President Lee Myung-bak urged the government and opposition parties to convene a special session of the National Assembly in May. He argued that agreed-upon bills should be finalized during the current lawmakers’ tenure.
President Lee made a fair and rational demand. The Liberty Forward Party opposed him, saying, “64 percent of the incumbent lawmakers cannot come back to the new National Assembly. Against this backdrop, we doubt that concerned committees and plenary sessions might be able to serve their roles.”
The Democratic Labor Party insisted, “We cannot agree on the opening of the National Assembly in May, now that the legislative ratification of the Korea-U.S. free trade agreement and deregulation of corporate activities are widely regarded as policies mainly designed for further favoring conglomerates.”

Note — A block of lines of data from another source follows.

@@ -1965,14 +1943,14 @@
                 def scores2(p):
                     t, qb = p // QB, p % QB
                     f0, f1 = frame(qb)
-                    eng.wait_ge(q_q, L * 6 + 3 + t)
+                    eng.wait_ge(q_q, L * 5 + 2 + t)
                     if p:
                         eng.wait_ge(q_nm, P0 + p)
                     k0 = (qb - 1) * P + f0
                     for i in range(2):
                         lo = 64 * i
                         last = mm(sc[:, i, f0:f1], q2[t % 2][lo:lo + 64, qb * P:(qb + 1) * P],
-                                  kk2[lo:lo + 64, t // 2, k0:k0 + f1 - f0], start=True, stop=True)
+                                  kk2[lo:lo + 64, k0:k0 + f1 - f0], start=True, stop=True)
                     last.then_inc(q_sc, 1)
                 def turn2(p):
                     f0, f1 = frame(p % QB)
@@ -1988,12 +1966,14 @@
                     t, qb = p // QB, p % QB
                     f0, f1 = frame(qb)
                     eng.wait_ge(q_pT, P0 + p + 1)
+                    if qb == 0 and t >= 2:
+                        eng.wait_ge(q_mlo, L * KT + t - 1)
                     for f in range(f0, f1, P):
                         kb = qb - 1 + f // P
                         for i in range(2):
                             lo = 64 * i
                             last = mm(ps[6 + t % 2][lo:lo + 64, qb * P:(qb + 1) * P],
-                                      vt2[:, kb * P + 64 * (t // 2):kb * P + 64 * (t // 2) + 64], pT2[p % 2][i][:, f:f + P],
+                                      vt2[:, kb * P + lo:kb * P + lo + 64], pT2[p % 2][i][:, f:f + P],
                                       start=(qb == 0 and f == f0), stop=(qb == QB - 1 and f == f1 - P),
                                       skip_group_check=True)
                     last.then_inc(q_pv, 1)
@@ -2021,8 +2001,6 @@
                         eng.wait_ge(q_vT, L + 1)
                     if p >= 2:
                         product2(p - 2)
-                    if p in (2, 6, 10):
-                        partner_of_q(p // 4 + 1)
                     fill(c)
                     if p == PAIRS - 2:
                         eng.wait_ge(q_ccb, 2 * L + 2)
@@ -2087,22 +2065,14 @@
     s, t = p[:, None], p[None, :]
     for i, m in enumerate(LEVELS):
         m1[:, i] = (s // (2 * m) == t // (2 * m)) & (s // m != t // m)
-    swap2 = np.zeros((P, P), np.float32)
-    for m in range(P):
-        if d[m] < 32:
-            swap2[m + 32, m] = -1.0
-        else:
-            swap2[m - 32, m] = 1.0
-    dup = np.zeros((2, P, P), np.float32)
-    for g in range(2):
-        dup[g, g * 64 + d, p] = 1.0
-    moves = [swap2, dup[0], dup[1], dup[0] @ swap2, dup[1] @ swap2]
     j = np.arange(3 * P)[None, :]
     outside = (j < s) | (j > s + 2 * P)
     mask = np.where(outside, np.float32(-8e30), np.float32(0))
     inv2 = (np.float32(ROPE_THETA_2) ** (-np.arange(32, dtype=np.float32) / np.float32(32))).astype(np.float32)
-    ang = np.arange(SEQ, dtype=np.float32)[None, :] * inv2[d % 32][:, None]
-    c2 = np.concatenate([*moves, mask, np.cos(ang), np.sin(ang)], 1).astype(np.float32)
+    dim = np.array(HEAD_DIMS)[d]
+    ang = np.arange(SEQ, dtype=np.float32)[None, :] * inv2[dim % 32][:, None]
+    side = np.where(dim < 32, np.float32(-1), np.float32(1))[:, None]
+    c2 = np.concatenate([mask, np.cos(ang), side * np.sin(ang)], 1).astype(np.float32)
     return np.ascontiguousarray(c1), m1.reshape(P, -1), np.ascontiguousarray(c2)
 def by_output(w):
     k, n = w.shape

Their arguments do not conform to principles and collide with realistic public interests.
The 17th National Assembly will continue to hold office until the end of May. The fact that many lawmakers lost in the elections and cannot take part in the 18th Assembly has nothing to do with public interest.
Lawmakers of the 17th Assembly should discharge their duties until their tenure expires, now that the people pay their salaries.
Lawmakers’ main duty is to open the National Assembly and deliberate on bills. If someone failed in the election and neglects his task as a lawmaker, he is no longer entitled to be a national leader. The same may be said of the president.
Imagine if he failed in taking the reins of government and neglected his tasks for more than two months after the election, until the expiry date of his tenure.
There are many pending bills focused on stabilizing people’s livelihoods and the economy that lawmakers postponed to pass because of the general elections.
Korea’s National Assembly is in a special position to expedite the ratification of the Korea-U.S. free trade agreement. If it is successfully completed, Korea can urge the U.S. Congress to push the ratification process forward.
We wanted the Korea-US free trade agreement to be ratified before the April elections.
We hope now that lawmakers will be able to assess the ratification bill in more freely now that the elections are over.